Exercise inputs: Begin

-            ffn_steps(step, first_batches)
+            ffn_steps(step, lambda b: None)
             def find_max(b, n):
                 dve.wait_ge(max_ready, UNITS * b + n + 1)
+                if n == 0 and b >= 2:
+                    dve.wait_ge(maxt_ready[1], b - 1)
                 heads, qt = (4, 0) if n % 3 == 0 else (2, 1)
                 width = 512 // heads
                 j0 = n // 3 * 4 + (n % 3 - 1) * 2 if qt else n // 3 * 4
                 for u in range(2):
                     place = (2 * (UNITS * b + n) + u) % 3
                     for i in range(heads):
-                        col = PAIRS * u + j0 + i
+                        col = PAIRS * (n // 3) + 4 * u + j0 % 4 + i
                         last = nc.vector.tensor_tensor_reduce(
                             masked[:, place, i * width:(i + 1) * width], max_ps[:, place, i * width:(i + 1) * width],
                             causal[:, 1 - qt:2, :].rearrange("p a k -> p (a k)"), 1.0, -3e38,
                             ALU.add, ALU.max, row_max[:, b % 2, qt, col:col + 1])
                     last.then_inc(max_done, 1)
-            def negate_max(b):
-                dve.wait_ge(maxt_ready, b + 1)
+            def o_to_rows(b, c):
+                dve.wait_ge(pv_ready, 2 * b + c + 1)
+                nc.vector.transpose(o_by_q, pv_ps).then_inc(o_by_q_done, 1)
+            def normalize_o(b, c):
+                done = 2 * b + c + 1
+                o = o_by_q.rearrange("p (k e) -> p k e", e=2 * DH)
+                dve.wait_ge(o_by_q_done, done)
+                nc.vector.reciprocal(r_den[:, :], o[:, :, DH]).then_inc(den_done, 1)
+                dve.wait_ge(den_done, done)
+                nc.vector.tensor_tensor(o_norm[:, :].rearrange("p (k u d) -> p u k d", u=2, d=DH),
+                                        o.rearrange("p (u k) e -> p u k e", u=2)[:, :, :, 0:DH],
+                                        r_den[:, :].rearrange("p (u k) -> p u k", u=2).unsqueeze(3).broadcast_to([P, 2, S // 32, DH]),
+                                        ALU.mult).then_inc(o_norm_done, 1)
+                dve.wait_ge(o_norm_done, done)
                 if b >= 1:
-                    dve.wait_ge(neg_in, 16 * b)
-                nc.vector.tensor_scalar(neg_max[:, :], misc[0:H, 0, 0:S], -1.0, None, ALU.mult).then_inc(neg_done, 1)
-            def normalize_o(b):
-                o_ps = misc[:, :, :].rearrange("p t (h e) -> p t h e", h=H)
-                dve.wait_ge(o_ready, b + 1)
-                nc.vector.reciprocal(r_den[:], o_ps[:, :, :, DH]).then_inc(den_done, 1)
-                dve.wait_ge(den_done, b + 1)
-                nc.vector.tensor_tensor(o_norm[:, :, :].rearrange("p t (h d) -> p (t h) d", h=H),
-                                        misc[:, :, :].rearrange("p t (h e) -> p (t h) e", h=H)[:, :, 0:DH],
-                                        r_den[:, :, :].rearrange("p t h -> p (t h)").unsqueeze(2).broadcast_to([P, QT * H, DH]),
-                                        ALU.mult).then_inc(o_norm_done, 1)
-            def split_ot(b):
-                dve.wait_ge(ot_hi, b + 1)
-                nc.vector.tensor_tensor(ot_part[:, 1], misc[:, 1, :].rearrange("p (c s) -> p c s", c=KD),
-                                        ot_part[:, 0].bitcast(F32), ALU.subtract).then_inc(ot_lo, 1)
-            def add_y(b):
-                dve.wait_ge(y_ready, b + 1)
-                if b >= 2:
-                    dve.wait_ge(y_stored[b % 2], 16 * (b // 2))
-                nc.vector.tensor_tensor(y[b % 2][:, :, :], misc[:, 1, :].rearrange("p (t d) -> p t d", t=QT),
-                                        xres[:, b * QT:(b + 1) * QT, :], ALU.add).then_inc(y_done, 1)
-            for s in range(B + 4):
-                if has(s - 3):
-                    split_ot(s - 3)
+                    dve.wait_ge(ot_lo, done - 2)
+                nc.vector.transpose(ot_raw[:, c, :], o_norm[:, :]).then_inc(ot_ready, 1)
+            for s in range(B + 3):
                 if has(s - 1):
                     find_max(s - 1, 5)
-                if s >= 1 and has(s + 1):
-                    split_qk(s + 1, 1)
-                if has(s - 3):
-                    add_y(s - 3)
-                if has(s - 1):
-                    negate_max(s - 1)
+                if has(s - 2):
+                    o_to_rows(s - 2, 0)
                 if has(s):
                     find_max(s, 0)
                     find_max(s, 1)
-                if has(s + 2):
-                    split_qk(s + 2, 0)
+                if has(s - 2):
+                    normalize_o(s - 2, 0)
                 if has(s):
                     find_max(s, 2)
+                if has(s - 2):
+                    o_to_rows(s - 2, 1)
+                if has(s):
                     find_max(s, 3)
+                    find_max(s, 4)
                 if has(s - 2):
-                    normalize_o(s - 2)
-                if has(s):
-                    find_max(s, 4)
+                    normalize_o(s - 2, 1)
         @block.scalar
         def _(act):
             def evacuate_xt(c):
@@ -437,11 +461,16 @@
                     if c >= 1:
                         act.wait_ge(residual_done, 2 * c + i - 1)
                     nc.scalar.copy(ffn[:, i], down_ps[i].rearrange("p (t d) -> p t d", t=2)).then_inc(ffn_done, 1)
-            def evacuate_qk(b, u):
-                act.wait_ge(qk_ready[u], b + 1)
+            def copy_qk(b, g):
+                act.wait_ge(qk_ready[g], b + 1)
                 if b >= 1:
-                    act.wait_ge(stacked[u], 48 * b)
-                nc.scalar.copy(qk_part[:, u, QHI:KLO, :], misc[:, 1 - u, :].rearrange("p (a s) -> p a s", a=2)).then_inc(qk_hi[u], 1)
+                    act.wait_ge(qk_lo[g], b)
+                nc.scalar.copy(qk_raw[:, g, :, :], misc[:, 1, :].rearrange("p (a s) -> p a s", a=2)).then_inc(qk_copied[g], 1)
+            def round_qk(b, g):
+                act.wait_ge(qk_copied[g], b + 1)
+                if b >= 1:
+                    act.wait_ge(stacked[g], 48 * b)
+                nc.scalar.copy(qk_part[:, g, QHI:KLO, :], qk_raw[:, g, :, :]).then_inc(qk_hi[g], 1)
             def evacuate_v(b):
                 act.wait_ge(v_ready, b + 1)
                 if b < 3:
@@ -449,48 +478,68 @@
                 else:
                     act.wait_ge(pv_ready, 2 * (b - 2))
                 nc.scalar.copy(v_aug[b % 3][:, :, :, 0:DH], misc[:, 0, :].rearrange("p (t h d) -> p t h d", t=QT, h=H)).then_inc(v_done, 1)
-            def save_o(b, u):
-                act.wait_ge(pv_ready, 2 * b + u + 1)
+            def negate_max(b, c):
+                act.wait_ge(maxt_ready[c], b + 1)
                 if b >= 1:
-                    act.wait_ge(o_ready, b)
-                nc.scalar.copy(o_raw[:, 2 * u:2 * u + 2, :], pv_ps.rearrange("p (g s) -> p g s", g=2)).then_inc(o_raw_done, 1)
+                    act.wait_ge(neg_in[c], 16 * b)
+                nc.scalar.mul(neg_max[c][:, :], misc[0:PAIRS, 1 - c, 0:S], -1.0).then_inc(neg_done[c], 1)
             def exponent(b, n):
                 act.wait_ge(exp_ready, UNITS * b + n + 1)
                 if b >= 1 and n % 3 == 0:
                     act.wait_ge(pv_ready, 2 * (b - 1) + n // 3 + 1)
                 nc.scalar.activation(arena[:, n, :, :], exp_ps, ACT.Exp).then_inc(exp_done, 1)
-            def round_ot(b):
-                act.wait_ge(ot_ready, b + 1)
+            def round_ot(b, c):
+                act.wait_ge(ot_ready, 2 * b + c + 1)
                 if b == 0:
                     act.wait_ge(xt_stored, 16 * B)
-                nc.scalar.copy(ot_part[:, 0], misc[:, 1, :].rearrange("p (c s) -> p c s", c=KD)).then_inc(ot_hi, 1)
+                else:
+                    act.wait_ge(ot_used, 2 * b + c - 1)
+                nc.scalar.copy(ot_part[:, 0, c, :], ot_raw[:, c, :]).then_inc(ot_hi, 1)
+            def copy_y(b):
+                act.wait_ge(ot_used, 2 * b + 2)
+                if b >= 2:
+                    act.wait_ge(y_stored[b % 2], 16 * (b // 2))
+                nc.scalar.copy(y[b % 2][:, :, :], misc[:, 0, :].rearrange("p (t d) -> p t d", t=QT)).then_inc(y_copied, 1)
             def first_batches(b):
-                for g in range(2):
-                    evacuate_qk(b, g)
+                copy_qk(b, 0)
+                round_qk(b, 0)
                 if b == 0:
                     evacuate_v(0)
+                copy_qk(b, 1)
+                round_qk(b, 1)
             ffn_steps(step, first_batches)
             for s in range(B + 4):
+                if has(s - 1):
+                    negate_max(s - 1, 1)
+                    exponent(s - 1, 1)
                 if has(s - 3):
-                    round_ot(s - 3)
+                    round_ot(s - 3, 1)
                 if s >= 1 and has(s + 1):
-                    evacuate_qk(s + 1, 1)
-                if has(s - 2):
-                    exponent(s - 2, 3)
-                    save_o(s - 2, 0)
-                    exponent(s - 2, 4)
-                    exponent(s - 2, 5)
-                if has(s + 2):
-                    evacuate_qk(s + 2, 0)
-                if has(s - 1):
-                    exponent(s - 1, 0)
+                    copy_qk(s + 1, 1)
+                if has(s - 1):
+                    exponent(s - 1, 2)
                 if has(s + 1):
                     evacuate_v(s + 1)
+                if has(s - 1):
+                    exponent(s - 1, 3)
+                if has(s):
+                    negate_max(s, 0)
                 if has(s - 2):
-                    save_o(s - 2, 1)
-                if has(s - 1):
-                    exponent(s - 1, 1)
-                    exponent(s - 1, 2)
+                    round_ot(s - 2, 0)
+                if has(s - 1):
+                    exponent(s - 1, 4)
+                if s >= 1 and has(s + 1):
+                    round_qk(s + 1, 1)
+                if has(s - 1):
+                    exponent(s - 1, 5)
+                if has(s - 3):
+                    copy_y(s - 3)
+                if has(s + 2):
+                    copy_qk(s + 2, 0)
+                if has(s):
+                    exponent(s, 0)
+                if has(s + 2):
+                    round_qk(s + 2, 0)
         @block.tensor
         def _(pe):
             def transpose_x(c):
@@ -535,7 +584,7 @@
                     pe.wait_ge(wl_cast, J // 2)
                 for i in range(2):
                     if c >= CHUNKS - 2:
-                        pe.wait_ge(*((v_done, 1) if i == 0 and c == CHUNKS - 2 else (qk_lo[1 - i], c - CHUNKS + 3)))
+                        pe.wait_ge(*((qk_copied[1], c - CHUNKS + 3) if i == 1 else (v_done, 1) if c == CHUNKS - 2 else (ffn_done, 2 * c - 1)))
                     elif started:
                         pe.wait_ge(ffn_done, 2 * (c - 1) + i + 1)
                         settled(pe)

Exercise inputs: End

_Prompt_
The answer should be one number, namely how many lines of the entries above include the string "unsqueeze".

_Problem solution_
2